Bristol really lived up to its name this past weekend, even if that was in the virtual sense. We had drivers wrecking each other and getting angry at each other throughout the race. It’s Bristol baby, and that’s to be expected.
At the same time, Sunday’s eNASCAR iRacing Pro Invitational Series race highlighted more and more of a rift between how everybody individually views this series.
The eNASCAR iRacing Pro Invitational Series was originally set up by a bunch of drivers to have a bit of fun on a Sunday afternoon and give fans an escape from our quarantined lives in the wake of the COVID-19 pandemic. We’re home, we’re not really happy about anything right now, and some drivers got together to do their part to put a smile on our faces for a couple hours. That’s admirable and the drivers, NASCAR, iRacing, and Fox Sports deserve a ‘thank you’ and credit for that.
However, eNASCAR is becoming more and more of a serious business. iRacing and eNASCAR is the hottest thing in mainstream sports right now. Each race is getting a million viewers. Sponsors are now looking into get in on the action and either sponsor drivers already participating or getting their usual drivers in even if they may or may not have any interest in iRacing.

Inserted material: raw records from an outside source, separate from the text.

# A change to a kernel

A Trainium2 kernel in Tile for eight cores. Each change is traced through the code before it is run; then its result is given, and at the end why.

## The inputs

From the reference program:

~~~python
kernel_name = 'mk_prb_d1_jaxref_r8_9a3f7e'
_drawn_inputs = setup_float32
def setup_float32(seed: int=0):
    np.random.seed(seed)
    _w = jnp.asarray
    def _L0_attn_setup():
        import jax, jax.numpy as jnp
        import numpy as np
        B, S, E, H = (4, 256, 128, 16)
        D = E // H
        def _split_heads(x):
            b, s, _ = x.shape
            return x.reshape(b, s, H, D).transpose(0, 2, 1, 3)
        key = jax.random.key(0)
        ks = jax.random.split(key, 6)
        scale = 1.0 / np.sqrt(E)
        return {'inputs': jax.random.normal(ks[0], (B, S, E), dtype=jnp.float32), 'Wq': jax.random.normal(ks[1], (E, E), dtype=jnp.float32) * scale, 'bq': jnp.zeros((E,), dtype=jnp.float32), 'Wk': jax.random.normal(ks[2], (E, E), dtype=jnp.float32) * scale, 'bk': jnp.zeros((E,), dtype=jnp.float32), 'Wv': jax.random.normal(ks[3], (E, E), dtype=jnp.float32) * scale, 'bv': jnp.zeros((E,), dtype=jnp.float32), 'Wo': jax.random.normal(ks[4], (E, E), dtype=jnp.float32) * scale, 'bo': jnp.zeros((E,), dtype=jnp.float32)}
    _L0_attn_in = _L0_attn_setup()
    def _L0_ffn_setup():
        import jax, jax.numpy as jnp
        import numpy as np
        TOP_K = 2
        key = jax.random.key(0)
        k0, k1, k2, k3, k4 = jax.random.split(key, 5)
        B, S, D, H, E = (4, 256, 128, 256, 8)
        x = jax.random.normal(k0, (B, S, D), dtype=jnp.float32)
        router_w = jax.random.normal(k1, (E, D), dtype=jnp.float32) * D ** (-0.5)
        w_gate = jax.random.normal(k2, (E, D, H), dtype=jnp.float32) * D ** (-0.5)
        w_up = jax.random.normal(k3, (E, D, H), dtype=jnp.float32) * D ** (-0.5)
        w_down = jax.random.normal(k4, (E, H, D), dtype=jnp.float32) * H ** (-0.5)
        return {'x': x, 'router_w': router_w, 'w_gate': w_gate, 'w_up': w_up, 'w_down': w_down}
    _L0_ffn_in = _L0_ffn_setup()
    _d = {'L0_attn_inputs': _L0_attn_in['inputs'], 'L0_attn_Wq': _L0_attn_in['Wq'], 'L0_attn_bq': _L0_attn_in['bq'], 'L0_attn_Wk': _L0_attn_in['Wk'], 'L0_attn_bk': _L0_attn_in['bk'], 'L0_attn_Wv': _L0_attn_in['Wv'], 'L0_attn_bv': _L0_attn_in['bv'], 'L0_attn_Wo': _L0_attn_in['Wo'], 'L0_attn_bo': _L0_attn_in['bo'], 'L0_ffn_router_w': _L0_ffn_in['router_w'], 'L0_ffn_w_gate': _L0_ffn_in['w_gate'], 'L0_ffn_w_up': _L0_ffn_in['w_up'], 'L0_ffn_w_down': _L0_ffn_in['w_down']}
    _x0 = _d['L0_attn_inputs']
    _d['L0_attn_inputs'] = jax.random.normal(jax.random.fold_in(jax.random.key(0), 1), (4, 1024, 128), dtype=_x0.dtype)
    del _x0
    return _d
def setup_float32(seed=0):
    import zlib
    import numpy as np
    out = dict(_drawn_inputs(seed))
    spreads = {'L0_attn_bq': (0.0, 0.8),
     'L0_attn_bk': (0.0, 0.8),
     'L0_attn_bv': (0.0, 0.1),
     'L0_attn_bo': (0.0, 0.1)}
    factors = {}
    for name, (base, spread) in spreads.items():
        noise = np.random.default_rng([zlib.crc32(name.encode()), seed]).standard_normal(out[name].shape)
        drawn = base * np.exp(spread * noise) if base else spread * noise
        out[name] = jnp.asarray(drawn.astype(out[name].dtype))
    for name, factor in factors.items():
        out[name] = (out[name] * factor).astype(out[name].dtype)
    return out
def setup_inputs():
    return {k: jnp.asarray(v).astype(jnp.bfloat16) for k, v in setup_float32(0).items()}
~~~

For something that was originally meant to be fun, it got really serious on Sunday. And the problem is NASCAR, iRacing, Fox Sports, and many drivers still view this as a bunch of drivers coming together to have fun and put smiles on our faces and it took us a few weeks to burn that bridge, for better or worse.
— FOX: NASCAR (@NASCARONFOX) April 5, 2020
The incident that really brought this to light was a collision between Clint Bowyer and Bubba Wallace. Early in the race, the two tangled and kept tangling and Wallace rage quit in response. That got the attention of Wallace’s race sponsor Blue-Emu, who dropped him as a sponsor.
Bahaha I'm dying at my mentions right now…
I ruined so many peoples day by quiting..a video game..
Bahaha. A video game. Damn quarantine life is rough😂😂😂
— Bubba Wallace (@BubbaWallace) April 5, 2020
This isn’t about who’s in the right or who’s in the wrong, but the fact is this happened and this is a sign of what’s to come if the powers that be fail to take things seriously.
Sponsors are necessary in NASCAR. They fund teams and pay drivers and without them, we don’t have a sport. Having said that, why are they necessary in eNASCAR? The only requirements a driver needs in order to race is a rig (computer, monitor, steering wheel), an Internet connection, and an iRacing subscription. And while some drivers spend lots of money on their rigs, Texas winner Timmy Hill was able to race and win on a system that is rather affordable for the average person.
Sponsors might be nice, because everyone could use some more money, but it’s not crucial for the operation of the eNASCAR iRacing Pro Invitational Series. There isn’t a correlation between sponsorship money and how a car performs in iRacing. Fans are cool with sponsors in NASCAR because they help fund the teams but sponsors also bring a sense of control and responsibility that fans have criticized as making drivers “too vanilla” in comparison to drivers in past generations for fear of doing something and risk losing that sponsor.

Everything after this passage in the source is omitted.